The distinction between act and potency is necessary to resolve the dilemma between Parmenides and Heraclitus of how things can change while preserving their being. It’s difficult to argue that things don’t have a range of potentials into which they could change. An acorn has the potential to grow into a mature tree, but no potential to become a puppy. At the same time, the acorn is the same oak as the mature tree. It’s an actual thing manifesting its potential.
So, no, that acorn is NOT the same as the full grown tree. There is a causal connection, but they are not the same thing. For one thing, the tree has a much larger mass than the acorn, so they are not equal (which means all properties have to be the same). And that 'potential' of growing into a tree has, at its base, a whole environment to support it. A different environment (say with genetic engineering of the right level of technology) might well be able to make it grow into a puppy.
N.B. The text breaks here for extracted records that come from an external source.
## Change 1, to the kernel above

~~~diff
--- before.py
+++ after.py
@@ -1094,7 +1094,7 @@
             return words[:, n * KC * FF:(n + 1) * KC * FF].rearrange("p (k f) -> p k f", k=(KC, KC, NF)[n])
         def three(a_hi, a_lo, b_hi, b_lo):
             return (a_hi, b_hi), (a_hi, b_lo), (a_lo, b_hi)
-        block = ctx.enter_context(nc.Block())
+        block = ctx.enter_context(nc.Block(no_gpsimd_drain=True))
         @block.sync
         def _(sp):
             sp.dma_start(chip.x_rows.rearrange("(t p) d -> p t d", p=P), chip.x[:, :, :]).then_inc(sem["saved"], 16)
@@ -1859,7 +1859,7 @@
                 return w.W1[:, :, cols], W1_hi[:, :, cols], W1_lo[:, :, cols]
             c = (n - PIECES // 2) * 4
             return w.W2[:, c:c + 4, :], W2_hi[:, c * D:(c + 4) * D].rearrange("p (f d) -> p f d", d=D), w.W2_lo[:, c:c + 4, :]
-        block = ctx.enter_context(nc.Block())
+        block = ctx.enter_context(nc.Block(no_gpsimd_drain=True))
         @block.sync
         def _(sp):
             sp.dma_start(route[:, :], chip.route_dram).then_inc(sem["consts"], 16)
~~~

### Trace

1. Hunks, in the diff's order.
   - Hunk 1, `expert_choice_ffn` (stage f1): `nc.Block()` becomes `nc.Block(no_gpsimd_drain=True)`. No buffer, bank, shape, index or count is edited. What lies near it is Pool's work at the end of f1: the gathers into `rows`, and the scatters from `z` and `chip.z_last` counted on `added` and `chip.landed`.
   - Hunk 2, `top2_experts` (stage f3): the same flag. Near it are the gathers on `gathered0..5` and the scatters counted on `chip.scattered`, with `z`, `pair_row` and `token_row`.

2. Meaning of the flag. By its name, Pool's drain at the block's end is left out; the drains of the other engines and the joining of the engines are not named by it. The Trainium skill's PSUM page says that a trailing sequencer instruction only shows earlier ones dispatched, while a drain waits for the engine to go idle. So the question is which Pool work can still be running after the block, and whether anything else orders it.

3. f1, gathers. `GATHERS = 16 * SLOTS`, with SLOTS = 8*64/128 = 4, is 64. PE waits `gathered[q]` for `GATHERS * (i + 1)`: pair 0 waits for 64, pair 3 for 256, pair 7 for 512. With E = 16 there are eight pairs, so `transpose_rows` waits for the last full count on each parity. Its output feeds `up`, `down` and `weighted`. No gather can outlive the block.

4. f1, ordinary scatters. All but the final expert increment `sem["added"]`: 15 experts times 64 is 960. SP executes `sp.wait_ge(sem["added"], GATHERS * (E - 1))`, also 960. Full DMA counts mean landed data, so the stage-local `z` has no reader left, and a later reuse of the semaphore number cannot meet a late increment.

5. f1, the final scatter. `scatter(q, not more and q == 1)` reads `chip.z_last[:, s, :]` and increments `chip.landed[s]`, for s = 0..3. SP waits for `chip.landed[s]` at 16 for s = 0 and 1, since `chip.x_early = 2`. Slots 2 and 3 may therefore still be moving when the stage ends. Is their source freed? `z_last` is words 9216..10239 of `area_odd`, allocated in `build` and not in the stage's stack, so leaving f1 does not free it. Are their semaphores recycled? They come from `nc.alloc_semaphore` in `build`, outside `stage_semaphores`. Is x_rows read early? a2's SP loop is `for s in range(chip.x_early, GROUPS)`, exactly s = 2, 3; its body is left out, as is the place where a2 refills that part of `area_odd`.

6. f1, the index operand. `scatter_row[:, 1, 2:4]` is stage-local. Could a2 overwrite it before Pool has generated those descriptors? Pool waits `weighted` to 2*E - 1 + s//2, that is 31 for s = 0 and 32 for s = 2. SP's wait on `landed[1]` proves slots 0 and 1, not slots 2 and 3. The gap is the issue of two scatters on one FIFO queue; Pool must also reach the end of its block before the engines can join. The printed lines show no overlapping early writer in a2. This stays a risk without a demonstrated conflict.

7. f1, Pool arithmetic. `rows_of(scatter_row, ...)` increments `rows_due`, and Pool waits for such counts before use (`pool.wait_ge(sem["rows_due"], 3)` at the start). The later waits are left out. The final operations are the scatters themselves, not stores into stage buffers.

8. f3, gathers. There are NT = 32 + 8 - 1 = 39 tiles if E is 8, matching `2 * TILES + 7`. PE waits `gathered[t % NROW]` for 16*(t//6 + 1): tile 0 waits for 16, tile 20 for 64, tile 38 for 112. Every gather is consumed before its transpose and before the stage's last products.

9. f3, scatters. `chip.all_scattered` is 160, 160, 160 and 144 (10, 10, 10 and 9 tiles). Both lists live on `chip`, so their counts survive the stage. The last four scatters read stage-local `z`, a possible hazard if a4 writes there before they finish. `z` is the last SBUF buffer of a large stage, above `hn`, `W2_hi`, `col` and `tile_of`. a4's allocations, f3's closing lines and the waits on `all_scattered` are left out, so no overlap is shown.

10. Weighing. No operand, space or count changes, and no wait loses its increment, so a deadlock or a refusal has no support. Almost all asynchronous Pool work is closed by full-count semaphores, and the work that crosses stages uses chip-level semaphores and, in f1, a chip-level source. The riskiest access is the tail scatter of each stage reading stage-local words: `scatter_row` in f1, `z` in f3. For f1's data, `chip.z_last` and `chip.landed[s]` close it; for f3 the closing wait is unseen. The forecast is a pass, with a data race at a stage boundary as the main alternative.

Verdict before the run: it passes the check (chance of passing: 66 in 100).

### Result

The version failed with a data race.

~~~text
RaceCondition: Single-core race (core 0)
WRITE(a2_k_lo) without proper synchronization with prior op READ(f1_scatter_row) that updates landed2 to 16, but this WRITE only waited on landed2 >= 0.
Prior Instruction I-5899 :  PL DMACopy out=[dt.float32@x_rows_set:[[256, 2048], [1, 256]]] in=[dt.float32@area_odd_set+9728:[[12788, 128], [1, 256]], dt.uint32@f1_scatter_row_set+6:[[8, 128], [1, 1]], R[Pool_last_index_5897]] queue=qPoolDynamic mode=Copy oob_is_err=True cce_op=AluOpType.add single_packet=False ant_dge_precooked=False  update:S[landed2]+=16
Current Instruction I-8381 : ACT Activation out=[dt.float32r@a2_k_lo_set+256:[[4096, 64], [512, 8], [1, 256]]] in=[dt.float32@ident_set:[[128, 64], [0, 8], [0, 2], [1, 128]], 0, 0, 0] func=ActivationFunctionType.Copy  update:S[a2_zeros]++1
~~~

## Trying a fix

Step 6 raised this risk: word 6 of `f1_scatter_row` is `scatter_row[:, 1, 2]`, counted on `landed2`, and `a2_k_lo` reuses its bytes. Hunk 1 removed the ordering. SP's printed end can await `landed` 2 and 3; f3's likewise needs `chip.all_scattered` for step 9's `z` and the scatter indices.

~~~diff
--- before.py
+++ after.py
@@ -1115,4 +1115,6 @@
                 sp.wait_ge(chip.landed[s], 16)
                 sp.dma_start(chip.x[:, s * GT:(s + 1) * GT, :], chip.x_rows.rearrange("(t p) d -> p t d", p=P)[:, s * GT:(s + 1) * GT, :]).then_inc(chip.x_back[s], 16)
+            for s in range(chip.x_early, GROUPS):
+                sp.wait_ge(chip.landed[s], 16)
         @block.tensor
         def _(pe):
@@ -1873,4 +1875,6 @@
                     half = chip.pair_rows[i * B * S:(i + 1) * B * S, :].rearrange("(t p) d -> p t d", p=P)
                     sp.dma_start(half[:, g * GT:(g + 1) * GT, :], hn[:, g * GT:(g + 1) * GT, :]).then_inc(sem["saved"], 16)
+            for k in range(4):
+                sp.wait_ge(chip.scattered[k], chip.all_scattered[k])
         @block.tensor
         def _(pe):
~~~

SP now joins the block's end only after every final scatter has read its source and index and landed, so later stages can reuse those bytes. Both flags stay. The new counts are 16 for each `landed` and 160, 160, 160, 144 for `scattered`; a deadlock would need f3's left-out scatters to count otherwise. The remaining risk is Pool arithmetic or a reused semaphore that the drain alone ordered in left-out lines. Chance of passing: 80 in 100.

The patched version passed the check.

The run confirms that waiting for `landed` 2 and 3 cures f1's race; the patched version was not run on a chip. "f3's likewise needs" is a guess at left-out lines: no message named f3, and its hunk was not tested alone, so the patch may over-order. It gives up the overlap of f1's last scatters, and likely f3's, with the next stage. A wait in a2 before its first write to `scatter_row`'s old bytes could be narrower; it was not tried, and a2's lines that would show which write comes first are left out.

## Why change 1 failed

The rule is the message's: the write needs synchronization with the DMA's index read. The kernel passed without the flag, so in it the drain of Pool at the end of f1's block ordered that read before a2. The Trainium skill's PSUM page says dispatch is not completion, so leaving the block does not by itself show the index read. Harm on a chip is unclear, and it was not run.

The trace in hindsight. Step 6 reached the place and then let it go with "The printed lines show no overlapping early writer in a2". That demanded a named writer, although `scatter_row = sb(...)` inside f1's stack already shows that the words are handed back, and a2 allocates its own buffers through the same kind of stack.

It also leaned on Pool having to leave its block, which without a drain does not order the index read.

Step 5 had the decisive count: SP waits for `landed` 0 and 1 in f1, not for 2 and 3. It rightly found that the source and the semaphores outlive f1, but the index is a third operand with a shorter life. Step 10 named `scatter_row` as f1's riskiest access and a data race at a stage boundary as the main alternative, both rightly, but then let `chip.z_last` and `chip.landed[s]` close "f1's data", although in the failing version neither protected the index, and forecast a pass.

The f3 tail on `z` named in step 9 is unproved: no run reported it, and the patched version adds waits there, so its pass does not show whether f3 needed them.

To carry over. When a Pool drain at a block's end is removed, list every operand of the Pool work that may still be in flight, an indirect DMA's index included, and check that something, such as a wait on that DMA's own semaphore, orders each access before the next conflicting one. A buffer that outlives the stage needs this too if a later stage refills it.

In particular, again, change is simply change. It isn't a pre-existing 'potential' that is 'actualized'. We don't have things bundled up with all of their potentials, some of which are actualized and others are not. We simply have things that interact with other things in certain ways.
As for 'possible worlds', well, to the extent it is a coherent notion, it is useless and to the extent it can be used, it is incoherent. The notion of 'logical consistency' is way, way, way too weak to get anywhere.